→ WORK TO COMPLETE
Please reproduce the following records exactly, with nothing omitted.

→ MATERIAL FOR THE TASK
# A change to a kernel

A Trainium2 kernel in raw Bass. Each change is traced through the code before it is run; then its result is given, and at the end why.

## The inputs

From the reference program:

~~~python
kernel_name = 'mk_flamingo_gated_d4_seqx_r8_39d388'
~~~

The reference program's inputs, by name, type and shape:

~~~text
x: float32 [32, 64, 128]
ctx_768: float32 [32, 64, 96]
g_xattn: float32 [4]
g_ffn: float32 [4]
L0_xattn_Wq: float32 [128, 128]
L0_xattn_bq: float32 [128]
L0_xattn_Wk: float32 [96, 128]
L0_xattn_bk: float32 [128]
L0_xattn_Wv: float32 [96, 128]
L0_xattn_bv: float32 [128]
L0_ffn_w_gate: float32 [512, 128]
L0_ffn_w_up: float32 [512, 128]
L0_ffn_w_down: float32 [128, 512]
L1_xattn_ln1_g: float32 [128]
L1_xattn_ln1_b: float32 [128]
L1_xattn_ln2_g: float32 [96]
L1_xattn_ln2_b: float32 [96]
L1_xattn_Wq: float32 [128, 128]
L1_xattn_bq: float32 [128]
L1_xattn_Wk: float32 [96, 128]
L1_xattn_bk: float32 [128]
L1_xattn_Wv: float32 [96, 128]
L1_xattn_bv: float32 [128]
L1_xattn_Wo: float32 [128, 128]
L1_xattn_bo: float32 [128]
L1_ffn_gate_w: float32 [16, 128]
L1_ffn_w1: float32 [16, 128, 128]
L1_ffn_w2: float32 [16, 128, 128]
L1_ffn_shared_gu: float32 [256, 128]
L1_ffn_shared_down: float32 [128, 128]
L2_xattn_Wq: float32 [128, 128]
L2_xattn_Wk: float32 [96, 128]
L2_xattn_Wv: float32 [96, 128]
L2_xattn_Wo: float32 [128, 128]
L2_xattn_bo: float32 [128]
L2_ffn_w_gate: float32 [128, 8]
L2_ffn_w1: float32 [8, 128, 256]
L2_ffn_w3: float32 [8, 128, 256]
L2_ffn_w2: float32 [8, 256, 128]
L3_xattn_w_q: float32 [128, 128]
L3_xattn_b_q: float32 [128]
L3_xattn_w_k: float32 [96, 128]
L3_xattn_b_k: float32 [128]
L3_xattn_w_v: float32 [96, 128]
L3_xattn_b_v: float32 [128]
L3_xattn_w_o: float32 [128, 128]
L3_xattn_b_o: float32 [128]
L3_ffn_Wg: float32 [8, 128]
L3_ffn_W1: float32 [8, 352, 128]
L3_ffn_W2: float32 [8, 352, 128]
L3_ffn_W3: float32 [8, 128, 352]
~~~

→ ANSWER TO THE PROBLEM
# A change to a kernel

A Trainium2 kernel in raw Bass. Each change is traced through the code before it is run; then its result is given, and at the end why.

## The inputs

From the reference program:

~~~python
kernel_name = 'mk_flamingo_gated_d4_seqx_r8_39d388'
~~~

The reference program's inputs, by name, type and shape:

~~~text
x: float32 [32, 64, 128]
ctx_768: float32 [32, 64, 96]
g_xattn: float32 [4]
g_ffn: float32 [4]
L0_xattn_Wq: float32 [128, 128]
L0_xattn_bq: float32 [128]
L0_xattn_Wk: float32 [96, 128]
L0_xattn_bk: float32 [128]
L0_xattn_Wv: float32 [96, 128]
L0_xattn_bv: float32 [128]
L0_ffn_w_gate: float32 [512, 128]
L0_ffn_w_up: float32 [512, 128]
L0_ffn_w_down: float32 [128, 512]
L1_xattn_ln1_g: float32 [128]
L1_xattn_ln1_b: float32 [128]
L1_xattn_ln2_g: float32 [96]
L1_xattn_ln2_b: float32 [96]
L1_xattn_Wq: float32 [128, 128]
L1_xattn_bq: float32 [128]
L1_xattn_Wk: float32 [96, 128]
L1_xattn_bk: float32 [128]
L1_xattn_Wv: float32 [96, 128]
L1_xattn_bv: float32 [128]
L1_xattn_Wo: float32 [128, 128]
L1_xattn_bo: float32 [128]
L1_ffn_gate_w: float32 [16, 128]
L1_ffn_w1: float32 [16, 128, 128]
L1_ffn_w2: float32 [16, 128, 128]
L1_ffn_shared_gu: float32 [256, 128]
L1_ffn_shared_down: float32 [128, 128]
L2_xattn_Wq: float32 [128, 128]
L2_xattn_Wk: float32 [96, 128]
L2_xattn_Wv: float32 [96, 128]
L2_xattn_Wo: float32 [128, 128]
L2_xattn_bo: float32 [128]
L2_ffn_w_gate: float32 [128, 8]
L2_ffn_w1: float32 [8, 128, 256]
L2_ffn_w3: float32 [8, 128, 256]
L2_ffn_w2: float32 [8, 256, 128]
L3_xattn_w_q: float32 [128, 128]
L3_xattn_b_q: float32 [128]
L3_xattn_w_k: float32 [96, 128]
L3_xattn_b_k: float32 [128]
L3_xattn_w_v: float32 [96, 128]
L3_xattn_b_v: float32 [128]
L3_xattn_w_o: float32 [128, 128]
L3_xattn_b_o: float32 [128]
L3_ffn_Wg: float32 [8, 128]
L3_ffn_W1: float32 [8, 352, 128]
L3_ffn_W2: float32 [8, 352, 128]
L3_ffn_W3: float32 [8, 128, 352]
~~~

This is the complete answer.